Segura, Maurice, les Amandiers en fleurs. Roman, Montréal, Boréal, 2025, 193 p.

Tabarnac ? Tabarnac !

Application Tabarnac !, écran d’accueil

L’Oreille tendue aime beaucoup sacrer, et sacrer beaucoup. Elle se targue d’un répertoire étendu de jurons, dans lequel tabarnac/k et ses variantes occupent la place d’honneur.

L’Oreille tendue aime les dictionnaires, en papier et en numérique, de toutes les variétés de français.

L’Oreille tendue aime Apple, ses ordinateurs, ses iPods, ses iPhones, son iPad.

Elle ne pouvait donc qu’être attirée par Tabarnac !, le dictionnaire numérique français du Québec / français hexagonal disponible sur l’App Store. (Selon la fenêtre où on se trouve, on voit aussi Tabarnac, sans point d’exclamation.)

Déceptions.

Déception typographique. Chaque apostrophe est précédée d’une espace : «d’accord» devient «d ’accord».

Déception graphique. Certaines définitions débordent du cadre de l’écran du iPhone et sont illisibles.

Déception orthographique. Le pluriel demande le s dans «ses responsabilité». En revanche, ce s ne devrait pas apparaître dans «sois-même» ou dans «sacrer son camps». L’«air d’aller» est une «erre». Il est le plus souvent préférable de «prendre le mors aux dents», plutôt que «le mort».

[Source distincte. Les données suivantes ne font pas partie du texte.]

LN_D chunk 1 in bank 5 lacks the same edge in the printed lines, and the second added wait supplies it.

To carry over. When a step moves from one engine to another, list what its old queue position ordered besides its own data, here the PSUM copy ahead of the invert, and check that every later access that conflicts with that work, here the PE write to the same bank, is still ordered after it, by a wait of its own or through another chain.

Déception de la nomenclature, enfin et surtout. Elle compte environ 240 mots; ce n’est pas beaucoup. C’est encore moins quand on s’aperçoit qu’il y a quatre entrées au mot gras, mais pour une seule définition, et que les mots commençant par c et par j apparaissent à leur place dans l’ordre alphabétique, puis de nouveau après la lettre z. Il faut de l’imagination pour découvrir que l’entrée «Sulption» renvoie à l’expression «sul ’piton» et «Wague», à «waque» (cri). À «charge», on lit «combien tu prend» (sans s) à côté d’une fleur de lys, et «combien tu prend» (toujours sans s) à côté d’un drapeau de la France, alors que ce devrait être l’inverse. Il vaut mieux ne pas confondre «crouser» («faire la cour») et «creuser» une fille (parfois appelée «chicks», au pluriel, même s’il n’y en a qu’une, parfois «chique», ce qui est plus dur à avaler). «Mornifle» et «couper les cheveux en quatre», pour prendre deux exemples au hasard, sont au Petit Robert; pourquoi les mettre ici ? Le logiciel s’appelle Tabarnac !, mais la nomenclature préfère Tabernac. Enfin, l’Oreille avoue avoir ignoré jusqu’à ce jour qu’un «coupe crotte» était un string, que «câler l’orignal» supposait un vomissement et qu’avoir «ses embacles [sans accent circonflexe] de lady» signifiait «avoir ses règles».

La définition de crouser dans l’application Tabarnac !

Trois remarques pour conclure.

On peut voter pour chaque définition, entre «C’est l’fun !» et «C’est plate !». C’est une catégorie de trop.

L’équipe qui revoit les logiciels soumis au App Store a retardé le lancement de Tabarnac ! Pas assez.

C’est bien ce qui s’appelle «Butcher son travail» (que l’on doit prononcer «Botcher», ce que ne dit pas le logiciel), soit «Faire un travail avec négligence». Tabarnac ! coûte 0,99 $. Ça ne les vaut pas.

P.-S.—L’Oreille tendue a assisté hier à la conférence d’Artiom Koulakov sur les jurons québécois qui précédait la pièce Sauce brune de Simon Boudreault à l’Espace libre et elle a suivi les conseils placardés sur les murs : elle a acheté «Le tabarnak de livre», le texte de la pièce. (Ce qu’elle a pensé de tout ça ? Ce sera pour demain.)